Description of the task: Only the number is needed: the count of lines in the records with the word "removed".

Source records
***
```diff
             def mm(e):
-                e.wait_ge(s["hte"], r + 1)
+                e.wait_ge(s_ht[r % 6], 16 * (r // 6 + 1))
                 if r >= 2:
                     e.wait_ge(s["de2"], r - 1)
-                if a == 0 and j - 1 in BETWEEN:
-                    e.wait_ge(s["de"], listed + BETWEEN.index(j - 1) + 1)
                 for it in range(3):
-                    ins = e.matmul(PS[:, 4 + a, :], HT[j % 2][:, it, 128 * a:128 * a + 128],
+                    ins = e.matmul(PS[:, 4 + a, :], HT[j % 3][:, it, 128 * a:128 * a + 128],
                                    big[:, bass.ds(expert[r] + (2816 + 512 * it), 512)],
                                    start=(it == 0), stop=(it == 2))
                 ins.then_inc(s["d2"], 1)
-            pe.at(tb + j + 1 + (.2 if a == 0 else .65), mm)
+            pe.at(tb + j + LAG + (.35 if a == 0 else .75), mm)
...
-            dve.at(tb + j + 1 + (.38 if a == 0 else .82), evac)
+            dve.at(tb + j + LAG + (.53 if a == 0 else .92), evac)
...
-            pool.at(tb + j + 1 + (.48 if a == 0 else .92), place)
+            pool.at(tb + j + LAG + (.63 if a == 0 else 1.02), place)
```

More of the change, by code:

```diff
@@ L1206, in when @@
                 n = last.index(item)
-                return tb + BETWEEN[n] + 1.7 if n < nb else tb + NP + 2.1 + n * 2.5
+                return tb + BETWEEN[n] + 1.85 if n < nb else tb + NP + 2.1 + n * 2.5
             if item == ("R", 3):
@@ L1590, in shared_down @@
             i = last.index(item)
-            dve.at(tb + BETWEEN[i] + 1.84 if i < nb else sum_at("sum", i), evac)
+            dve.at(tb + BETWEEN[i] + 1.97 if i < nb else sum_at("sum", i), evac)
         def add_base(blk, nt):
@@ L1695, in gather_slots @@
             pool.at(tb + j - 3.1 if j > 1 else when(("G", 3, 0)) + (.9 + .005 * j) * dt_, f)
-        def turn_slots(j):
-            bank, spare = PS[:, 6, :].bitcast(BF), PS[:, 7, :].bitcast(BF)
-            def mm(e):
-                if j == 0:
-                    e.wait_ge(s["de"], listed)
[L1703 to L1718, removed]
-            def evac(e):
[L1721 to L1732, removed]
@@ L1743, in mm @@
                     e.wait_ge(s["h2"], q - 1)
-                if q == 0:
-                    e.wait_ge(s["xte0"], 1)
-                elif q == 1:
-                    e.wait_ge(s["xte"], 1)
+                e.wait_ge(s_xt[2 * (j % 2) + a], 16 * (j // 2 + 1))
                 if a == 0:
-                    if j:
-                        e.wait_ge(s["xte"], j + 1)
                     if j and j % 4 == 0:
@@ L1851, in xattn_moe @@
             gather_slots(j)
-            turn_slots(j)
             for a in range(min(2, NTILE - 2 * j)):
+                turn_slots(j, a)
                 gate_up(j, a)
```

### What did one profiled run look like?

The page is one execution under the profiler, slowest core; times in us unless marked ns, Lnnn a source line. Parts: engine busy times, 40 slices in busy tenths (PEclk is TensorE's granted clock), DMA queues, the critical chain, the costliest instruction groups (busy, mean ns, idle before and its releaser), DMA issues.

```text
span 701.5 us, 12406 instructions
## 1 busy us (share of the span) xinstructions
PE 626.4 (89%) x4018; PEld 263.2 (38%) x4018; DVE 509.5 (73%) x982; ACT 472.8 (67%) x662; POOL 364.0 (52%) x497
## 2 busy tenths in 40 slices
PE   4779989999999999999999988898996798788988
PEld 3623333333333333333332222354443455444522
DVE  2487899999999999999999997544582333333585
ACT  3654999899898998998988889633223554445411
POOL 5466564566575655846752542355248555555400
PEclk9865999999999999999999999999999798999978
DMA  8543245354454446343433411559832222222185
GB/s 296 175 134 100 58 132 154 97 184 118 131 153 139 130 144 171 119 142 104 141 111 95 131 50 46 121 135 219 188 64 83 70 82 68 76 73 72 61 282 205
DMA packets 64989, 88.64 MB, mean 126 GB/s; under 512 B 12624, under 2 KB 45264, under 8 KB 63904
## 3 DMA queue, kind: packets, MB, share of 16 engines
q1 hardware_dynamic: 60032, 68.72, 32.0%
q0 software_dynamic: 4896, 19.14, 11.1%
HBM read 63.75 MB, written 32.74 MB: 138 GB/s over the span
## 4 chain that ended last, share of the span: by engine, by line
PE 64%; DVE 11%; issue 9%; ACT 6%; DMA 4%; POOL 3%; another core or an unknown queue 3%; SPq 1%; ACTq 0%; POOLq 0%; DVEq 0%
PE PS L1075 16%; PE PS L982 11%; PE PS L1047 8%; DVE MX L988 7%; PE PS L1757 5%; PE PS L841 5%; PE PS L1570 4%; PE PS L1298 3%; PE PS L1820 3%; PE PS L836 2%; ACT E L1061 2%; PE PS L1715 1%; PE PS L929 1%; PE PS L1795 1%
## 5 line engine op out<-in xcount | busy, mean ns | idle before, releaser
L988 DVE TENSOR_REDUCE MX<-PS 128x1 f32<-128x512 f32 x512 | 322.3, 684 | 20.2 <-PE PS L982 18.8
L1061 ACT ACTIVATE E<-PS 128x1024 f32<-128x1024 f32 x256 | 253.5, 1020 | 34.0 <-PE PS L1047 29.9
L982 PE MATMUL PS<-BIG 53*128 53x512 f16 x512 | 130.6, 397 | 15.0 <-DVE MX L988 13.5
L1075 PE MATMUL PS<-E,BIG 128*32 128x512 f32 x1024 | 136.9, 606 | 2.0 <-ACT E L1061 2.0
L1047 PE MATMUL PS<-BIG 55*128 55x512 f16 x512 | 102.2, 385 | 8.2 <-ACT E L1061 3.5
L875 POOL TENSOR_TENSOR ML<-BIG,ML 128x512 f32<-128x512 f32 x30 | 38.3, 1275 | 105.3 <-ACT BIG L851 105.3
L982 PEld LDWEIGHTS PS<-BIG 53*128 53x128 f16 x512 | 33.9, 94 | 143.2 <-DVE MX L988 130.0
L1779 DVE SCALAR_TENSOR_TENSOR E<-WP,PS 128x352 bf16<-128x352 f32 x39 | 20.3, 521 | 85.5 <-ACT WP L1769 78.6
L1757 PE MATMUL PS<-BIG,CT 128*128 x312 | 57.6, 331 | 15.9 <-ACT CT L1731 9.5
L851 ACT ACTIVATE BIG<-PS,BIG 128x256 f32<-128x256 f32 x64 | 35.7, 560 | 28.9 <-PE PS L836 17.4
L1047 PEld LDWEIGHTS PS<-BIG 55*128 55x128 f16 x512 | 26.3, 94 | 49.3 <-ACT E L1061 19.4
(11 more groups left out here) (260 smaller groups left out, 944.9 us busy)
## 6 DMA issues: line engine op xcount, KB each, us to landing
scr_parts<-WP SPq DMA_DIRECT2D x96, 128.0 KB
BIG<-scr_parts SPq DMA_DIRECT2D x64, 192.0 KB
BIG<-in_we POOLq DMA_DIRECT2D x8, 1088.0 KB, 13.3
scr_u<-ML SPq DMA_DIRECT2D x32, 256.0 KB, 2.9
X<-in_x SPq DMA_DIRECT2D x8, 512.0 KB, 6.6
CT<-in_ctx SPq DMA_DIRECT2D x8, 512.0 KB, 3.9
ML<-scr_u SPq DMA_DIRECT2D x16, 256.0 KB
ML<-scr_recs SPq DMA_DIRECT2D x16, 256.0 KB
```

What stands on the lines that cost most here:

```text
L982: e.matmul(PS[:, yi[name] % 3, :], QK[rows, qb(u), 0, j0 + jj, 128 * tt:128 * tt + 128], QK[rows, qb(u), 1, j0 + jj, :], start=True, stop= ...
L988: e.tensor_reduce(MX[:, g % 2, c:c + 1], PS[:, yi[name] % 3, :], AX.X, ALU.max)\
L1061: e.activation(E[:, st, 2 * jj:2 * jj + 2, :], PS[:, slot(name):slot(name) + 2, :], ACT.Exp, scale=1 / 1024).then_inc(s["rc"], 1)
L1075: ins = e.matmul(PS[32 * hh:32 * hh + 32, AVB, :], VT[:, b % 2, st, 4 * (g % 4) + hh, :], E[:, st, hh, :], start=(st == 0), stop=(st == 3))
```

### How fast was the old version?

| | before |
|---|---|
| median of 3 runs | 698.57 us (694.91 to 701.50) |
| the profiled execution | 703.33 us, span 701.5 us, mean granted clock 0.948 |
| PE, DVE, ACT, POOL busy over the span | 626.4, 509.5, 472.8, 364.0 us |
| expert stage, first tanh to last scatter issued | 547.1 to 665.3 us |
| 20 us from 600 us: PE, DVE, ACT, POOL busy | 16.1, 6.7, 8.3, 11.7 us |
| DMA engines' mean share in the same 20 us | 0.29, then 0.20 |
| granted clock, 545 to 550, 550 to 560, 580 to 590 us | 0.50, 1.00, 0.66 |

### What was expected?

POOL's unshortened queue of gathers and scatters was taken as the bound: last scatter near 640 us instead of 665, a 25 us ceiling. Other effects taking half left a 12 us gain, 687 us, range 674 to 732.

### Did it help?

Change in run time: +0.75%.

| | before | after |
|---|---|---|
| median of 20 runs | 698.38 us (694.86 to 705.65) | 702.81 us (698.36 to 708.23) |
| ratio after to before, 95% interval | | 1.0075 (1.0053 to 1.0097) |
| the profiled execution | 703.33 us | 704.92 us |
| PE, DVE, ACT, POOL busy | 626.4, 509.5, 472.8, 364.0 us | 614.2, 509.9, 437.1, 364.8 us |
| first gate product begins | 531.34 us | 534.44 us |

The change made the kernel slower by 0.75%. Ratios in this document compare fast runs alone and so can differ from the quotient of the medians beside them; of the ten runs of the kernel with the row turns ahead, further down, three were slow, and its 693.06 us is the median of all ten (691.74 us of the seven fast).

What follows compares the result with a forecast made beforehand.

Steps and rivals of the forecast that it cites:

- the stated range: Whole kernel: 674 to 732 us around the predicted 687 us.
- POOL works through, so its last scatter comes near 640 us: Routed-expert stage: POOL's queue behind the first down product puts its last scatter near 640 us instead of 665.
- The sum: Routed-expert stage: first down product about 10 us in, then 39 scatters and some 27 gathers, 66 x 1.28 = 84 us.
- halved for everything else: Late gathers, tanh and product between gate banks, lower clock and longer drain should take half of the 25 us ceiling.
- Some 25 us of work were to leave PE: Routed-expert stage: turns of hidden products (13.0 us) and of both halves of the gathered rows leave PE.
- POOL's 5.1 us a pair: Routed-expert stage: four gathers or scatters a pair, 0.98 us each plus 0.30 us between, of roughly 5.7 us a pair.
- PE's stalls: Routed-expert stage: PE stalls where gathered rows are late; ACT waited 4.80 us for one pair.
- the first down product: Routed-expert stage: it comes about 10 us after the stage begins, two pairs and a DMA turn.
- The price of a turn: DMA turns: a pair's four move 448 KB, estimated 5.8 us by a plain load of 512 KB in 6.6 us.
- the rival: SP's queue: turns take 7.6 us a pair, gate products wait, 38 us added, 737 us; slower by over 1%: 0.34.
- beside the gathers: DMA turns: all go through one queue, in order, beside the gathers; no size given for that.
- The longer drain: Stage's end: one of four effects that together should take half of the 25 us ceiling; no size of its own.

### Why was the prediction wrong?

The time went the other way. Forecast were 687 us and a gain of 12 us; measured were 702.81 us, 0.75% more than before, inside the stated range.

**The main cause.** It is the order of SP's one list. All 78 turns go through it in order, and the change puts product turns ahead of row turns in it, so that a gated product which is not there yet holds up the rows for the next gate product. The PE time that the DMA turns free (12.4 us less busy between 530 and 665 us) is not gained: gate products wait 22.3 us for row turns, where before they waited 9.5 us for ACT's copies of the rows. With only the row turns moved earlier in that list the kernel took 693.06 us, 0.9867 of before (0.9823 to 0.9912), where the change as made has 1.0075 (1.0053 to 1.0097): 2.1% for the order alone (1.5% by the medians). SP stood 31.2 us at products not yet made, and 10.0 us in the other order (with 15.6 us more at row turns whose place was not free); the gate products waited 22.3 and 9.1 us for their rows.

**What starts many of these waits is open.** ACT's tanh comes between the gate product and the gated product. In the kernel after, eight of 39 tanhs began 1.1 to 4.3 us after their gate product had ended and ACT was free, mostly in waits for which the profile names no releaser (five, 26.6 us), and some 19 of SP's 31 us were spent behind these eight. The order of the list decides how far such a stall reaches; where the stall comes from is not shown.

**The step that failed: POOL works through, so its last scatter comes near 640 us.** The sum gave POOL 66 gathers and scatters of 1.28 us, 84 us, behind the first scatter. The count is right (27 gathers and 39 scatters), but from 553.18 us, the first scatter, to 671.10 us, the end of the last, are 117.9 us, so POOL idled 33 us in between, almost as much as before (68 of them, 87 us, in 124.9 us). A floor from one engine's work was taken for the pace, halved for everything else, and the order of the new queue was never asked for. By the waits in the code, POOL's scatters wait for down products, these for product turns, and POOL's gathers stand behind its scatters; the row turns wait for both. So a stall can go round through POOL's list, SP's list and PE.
***
Result of this exercise: 2